Antonio Pereira Sousa

"Aprendi novas palavras e tornei outras mais belas." (Carlos Drummond de Andrade)

Textos


O Efêmero
 
A vida é um permanente transcorrer. A cada dia, a cada momento, algo novo se apresenta à sensibilidade de todos nós. Isso enriquece a experiência individual e faz cada um ser outro no instante seguinte. O homem da história, portanto, é empurrado a se ajustar, a se renovar. O dia imediato sempre apresenta algo novo que precisa ser compreendido e utilizado, pois esse algo novo é resultante das ações elaboradas nessa teia de interesses das pessoas vivendo.
Tomar consciência dessa transitoriedade da vida, desse constante movimento produzido dentro da sociedade, é assumir como dever a busca, o compromisso de querer conhecer e oferecer-se nessa missão de atualizar-se continuamente, num exercício em que se contempla o ontem e o hoje, em face de os sentidos dos atos humanos estarem implícitos nesses fazeres. 
Estamos reconhecendo que o efêmero é a história, é a vida que vivemos configurada em acontecimentos que se dissimulam nesse mural social multicolorido, de dores e amores, nas experiências e interesses que foram se instituindo aqui e acolá, neste e noutros tempos, e estimularam a construção de respostas diversas às questões levantadas pelas sociedades. Lidamos aí, e em razão disso, com discordâncias e concórdias; súbitas atitudes justificadas por sistemas de ideias vigorosas, armadas a partir de cotidianos específicos.
O problema se apresenta exatamente aí: temos de compreender o transitório se quisermos ter um rumo, uma direção que nos anime a caminhar.
Como fazer isso?
É preciso parar o tempo.
Encontrar uma forma de capturar as vontades, as subjetividades que arquitetaram os motivos das ações geradoras daquilo que é válido para todos - as objetividades: os bens úteis como as ciências e tecnologias, usos e costumes, elementos que favorecem a vida e a torna mais ditosa, vibrante. 
Interromper o fluxo do tempo é submeter a princípios as aspirações dos indivíduos e da sociedade, é dominar fundamentos que sustentam a validade lógica dos desejos, como os dogmas religiosos, as teorias científicas, as ideologias. Esses princípios e fundamentos são arquétipos, modelos de todas as coisas existentes a partir dos quais tudo ganha significado.

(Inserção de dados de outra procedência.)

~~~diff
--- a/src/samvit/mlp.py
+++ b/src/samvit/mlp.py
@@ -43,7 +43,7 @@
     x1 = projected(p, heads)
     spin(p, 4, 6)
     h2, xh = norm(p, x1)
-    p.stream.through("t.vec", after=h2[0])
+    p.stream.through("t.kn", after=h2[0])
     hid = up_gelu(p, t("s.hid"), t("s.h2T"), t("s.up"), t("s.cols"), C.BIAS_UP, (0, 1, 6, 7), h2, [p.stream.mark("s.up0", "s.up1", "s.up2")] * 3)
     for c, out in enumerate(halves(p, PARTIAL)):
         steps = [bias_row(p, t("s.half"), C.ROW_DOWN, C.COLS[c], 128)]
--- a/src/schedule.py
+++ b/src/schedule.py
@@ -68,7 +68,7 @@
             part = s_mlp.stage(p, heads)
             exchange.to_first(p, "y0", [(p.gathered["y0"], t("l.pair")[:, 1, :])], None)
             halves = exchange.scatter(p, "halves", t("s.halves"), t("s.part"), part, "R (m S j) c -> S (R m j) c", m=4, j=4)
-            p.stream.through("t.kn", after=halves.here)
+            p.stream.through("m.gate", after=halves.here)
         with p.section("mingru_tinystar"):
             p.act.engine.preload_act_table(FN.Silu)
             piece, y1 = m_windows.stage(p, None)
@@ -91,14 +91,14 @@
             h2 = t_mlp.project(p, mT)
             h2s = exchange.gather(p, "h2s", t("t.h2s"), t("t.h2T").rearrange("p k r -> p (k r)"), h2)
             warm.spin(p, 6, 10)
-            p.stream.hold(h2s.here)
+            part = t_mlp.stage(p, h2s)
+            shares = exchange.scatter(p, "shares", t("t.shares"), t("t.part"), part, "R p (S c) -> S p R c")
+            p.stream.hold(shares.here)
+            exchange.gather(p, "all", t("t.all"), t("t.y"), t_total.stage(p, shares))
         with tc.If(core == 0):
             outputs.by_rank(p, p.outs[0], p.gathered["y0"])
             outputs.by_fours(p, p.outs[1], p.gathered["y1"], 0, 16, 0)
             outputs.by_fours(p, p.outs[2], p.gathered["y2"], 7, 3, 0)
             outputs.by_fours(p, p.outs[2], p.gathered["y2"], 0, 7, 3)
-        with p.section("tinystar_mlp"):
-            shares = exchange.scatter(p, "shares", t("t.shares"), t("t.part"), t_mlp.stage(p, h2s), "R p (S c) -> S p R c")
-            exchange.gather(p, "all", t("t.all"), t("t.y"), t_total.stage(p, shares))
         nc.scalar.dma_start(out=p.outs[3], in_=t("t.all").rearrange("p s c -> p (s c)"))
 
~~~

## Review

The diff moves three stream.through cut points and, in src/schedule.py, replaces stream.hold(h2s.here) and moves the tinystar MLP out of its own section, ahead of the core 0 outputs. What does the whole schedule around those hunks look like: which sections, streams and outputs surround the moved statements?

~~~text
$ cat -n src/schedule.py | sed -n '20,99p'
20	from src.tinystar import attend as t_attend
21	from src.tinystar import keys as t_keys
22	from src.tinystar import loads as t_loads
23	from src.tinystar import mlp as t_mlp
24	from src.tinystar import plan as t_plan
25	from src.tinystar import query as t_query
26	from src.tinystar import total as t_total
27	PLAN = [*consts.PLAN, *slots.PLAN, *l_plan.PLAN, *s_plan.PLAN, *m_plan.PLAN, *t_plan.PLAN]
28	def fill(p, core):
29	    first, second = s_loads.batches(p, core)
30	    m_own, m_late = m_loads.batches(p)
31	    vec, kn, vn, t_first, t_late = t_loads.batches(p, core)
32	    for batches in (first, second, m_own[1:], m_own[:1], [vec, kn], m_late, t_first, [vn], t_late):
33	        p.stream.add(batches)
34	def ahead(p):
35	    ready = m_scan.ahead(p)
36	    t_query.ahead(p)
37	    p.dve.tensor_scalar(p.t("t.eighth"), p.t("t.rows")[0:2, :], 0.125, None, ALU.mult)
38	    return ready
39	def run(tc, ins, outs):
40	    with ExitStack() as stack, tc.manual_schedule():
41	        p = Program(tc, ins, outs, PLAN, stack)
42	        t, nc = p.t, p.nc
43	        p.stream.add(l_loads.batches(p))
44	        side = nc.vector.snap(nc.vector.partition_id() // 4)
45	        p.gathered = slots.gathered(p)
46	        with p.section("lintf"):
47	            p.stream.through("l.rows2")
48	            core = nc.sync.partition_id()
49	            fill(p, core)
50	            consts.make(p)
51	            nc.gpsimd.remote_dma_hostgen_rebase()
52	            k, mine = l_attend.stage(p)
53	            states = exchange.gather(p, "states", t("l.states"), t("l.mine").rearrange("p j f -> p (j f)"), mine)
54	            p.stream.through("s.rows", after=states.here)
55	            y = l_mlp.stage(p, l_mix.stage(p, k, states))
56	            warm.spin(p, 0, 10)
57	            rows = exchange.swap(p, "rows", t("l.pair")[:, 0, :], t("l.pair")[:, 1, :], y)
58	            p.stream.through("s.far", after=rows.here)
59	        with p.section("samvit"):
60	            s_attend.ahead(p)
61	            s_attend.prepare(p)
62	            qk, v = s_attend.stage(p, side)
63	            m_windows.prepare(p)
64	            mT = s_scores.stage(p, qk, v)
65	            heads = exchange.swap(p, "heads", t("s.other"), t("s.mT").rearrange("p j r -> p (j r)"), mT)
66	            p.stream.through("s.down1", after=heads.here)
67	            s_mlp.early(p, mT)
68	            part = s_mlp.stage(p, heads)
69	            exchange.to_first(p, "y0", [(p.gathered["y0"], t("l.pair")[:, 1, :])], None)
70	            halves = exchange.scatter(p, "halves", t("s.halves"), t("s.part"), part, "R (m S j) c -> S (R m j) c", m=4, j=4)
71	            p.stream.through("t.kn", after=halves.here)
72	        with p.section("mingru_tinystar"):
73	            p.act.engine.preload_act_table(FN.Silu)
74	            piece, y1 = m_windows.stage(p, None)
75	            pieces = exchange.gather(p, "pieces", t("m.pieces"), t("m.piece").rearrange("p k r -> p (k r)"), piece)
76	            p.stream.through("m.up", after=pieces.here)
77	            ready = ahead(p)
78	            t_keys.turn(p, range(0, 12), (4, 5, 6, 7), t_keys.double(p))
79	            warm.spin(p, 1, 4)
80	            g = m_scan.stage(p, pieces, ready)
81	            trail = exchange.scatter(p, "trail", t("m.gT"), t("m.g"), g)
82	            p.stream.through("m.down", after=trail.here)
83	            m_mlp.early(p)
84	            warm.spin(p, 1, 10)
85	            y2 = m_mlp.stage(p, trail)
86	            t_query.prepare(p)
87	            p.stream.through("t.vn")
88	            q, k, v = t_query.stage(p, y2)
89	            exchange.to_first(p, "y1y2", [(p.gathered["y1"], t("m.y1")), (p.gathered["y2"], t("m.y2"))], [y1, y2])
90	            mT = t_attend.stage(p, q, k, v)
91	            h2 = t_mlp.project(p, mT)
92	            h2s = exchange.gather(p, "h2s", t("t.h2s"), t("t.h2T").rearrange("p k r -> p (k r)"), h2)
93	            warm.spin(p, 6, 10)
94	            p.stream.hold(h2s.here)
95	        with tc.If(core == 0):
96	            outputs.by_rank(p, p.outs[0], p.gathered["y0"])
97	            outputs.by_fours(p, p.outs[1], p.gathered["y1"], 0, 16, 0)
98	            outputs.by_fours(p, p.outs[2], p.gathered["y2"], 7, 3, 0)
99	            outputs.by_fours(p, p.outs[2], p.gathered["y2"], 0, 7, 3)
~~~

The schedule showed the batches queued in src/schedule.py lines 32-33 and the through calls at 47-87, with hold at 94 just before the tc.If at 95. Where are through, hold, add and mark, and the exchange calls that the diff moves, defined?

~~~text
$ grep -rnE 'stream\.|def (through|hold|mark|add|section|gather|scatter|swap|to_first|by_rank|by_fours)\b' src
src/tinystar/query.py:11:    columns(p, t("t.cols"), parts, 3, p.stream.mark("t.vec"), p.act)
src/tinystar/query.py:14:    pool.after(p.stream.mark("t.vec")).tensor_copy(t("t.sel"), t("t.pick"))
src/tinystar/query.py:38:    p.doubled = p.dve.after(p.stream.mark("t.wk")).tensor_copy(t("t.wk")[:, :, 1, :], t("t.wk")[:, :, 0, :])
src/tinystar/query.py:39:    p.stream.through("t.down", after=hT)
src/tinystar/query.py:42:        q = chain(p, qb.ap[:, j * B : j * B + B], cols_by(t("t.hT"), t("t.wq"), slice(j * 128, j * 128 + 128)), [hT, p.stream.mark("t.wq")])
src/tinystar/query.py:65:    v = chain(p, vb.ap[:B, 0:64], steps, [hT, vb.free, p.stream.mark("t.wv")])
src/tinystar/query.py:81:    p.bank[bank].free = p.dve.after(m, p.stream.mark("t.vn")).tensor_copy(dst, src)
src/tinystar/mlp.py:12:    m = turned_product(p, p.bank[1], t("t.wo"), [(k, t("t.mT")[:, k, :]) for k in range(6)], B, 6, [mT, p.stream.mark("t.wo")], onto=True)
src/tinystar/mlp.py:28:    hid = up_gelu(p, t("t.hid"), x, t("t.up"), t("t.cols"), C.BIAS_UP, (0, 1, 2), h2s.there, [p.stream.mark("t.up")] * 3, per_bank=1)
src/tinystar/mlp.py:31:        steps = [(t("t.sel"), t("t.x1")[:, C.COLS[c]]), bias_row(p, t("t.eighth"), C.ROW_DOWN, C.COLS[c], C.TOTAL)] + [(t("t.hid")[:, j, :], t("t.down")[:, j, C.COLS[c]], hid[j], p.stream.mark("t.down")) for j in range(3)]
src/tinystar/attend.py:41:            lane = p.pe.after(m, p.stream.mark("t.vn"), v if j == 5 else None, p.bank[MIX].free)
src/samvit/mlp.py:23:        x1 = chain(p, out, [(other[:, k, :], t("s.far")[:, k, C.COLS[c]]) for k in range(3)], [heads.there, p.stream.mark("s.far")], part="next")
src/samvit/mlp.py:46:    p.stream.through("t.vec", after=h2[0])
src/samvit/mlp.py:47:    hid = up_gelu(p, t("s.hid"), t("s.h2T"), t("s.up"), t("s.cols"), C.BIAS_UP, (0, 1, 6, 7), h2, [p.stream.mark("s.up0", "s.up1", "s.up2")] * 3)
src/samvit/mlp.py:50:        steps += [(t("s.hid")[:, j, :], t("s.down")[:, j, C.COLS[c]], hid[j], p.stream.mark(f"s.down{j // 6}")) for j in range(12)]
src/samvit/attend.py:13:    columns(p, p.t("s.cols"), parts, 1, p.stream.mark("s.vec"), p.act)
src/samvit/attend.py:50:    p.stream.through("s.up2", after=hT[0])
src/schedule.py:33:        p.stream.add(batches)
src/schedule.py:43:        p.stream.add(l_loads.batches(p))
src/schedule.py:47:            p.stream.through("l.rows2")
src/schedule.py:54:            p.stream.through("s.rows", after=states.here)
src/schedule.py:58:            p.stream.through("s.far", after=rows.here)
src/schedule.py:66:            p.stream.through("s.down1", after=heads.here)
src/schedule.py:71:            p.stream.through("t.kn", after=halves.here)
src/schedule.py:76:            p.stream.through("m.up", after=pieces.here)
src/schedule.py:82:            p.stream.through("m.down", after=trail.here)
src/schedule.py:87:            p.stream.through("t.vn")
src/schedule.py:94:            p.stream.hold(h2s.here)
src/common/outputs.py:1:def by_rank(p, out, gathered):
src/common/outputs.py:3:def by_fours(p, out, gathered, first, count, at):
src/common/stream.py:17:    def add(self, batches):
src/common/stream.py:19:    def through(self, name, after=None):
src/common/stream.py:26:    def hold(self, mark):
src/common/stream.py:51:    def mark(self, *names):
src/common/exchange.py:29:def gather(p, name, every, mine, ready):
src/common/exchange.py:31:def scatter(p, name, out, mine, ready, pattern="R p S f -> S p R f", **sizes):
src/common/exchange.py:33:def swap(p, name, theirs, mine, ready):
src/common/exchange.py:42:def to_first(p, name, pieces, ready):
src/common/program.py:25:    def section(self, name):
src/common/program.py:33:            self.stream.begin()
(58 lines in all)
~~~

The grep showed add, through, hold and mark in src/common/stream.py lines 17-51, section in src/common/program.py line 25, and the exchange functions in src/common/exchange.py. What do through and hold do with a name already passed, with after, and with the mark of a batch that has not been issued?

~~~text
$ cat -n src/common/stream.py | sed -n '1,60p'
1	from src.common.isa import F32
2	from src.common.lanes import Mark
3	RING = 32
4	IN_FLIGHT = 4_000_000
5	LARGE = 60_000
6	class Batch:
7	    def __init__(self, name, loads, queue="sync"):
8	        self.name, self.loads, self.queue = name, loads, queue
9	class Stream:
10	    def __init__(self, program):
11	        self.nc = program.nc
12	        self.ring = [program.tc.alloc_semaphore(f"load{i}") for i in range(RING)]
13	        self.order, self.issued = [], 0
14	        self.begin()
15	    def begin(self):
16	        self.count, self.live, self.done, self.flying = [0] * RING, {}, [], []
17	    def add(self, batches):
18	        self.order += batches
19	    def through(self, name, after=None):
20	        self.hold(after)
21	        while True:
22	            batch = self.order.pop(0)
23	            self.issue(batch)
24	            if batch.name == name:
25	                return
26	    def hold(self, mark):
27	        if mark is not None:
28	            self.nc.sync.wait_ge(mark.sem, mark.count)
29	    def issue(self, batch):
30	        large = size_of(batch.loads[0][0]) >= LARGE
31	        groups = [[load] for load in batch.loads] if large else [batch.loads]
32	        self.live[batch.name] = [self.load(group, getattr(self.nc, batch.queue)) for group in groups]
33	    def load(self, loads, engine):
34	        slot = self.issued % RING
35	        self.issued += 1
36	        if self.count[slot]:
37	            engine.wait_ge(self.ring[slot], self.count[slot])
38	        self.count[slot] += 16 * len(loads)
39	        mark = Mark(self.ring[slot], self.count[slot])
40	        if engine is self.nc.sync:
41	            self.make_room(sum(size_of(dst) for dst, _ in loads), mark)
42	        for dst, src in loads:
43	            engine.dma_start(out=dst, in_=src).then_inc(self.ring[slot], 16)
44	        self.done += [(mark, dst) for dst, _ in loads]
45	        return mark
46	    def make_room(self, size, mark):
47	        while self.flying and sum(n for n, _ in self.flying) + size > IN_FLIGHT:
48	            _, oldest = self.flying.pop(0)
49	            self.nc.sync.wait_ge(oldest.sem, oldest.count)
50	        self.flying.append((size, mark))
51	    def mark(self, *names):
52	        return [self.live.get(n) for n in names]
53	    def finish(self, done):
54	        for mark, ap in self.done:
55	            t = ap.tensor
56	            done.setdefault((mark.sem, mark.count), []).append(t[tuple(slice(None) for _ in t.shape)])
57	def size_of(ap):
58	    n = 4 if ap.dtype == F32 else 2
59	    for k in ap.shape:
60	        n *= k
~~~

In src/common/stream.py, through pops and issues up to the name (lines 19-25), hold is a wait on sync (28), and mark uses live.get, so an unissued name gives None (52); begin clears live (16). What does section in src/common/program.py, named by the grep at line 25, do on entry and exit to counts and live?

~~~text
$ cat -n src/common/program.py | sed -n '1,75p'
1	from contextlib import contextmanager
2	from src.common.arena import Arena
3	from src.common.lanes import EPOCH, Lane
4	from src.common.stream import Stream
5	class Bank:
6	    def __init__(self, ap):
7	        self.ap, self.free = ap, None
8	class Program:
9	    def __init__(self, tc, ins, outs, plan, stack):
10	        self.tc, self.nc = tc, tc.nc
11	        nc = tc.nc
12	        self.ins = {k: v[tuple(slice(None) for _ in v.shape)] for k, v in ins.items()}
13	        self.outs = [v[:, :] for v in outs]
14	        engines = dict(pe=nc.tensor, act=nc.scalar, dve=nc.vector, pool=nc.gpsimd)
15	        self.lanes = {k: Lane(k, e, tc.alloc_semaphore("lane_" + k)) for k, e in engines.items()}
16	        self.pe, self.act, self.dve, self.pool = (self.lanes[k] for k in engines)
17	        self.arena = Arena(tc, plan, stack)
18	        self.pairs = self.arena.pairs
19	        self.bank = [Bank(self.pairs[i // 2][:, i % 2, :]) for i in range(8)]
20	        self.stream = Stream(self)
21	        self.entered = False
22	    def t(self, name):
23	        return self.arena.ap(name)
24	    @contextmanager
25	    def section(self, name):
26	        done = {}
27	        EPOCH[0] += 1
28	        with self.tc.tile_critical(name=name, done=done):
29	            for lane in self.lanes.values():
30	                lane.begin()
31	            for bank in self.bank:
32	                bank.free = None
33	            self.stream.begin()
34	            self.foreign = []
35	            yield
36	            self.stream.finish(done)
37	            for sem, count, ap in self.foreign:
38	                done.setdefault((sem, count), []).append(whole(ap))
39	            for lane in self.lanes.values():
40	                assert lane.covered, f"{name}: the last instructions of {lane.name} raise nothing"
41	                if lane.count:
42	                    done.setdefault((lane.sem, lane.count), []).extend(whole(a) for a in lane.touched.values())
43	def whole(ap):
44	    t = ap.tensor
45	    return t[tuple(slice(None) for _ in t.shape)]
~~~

É preciso, no entanto, observar bem que há qualquer coisa de repouso nesses embasamentos ideológicos, dogmáticos e teóricos. Todos  eles se oferecem ao domínio dos saberes e ganham aceitação no ritual da convivência social, o que  assegura uma certa paz, como na expressão do filósofo francês Gaston Bachelard (1884-1962): “O repouso é uma vibração feliz.
Porém, a mudança existe, tudo nunca para. Em essência, a transformação está presente em cada coisa que há, como na bela imagem de uma expressão presente na capa de um  remoto missal: “A flor está sempre na semente”, como citado por Gaston Bachelard.

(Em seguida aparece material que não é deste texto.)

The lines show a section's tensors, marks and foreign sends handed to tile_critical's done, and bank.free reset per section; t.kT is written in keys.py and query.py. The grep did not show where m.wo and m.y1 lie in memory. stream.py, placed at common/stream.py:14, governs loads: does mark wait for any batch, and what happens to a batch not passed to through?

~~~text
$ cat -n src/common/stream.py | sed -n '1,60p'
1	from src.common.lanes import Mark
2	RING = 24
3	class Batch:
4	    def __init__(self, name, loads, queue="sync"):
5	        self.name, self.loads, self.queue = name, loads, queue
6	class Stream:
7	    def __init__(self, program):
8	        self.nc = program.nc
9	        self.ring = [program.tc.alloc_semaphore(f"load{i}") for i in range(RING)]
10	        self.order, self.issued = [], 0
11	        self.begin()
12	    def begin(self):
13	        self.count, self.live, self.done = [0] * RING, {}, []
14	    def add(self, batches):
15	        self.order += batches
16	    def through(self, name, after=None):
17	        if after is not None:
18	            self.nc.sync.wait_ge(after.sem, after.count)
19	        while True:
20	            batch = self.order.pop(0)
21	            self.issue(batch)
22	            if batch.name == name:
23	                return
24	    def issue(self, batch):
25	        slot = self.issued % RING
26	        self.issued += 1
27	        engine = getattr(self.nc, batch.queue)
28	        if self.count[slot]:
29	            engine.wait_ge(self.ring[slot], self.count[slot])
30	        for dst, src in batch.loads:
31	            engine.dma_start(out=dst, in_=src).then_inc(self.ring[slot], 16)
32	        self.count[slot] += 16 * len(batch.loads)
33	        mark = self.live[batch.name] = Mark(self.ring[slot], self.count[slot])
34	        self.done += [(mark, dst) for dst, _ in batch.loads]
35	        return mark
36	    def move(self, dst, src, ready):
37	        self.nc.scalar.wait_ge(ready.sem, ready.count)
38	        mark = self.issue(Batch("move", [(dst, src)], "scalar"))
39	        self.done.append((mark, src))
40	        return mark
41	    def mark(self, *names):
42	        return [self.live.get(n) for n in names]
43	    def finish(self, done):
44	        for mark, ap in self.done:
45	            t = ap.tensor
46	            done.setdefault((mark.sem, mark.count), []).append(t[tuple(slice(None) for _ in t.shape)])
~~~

É essa força originária que faz o movimento acontecer, que se revela como razão de uma vontade, de um desejo, é essa força que se constitui no efêmero, centelha que ilumina momentaneamente e se dissipa, mas funciona como uma sinergia alimentadora de tantas outras ações.
A ideia é ter consciência desse movimento e saber que, independentemente de consentimentos individuais, as mudanças no social acontecem.
E cada um de nós, no dever de viver, deve exercitar a vontade positiva de acompanhar o movimento de nosso tempo e nutrir-se de suas novas conquistas, no cuidado de reconhecer que assim como o movimento se acelera,  enriquecendo-se no trajeto, esse mesmo movimento, também, se esvazia, perde vigor, muda de rumo e, não poucas vezes, cai em repouso e se empobrece.
Compreender o efêmero, então, é dominar os conceitos prévios que se estabelecem na sociedade e funcionam como constituição dessas ações que fazem surgir o novo, um mundo aberto a vastas perspectivas.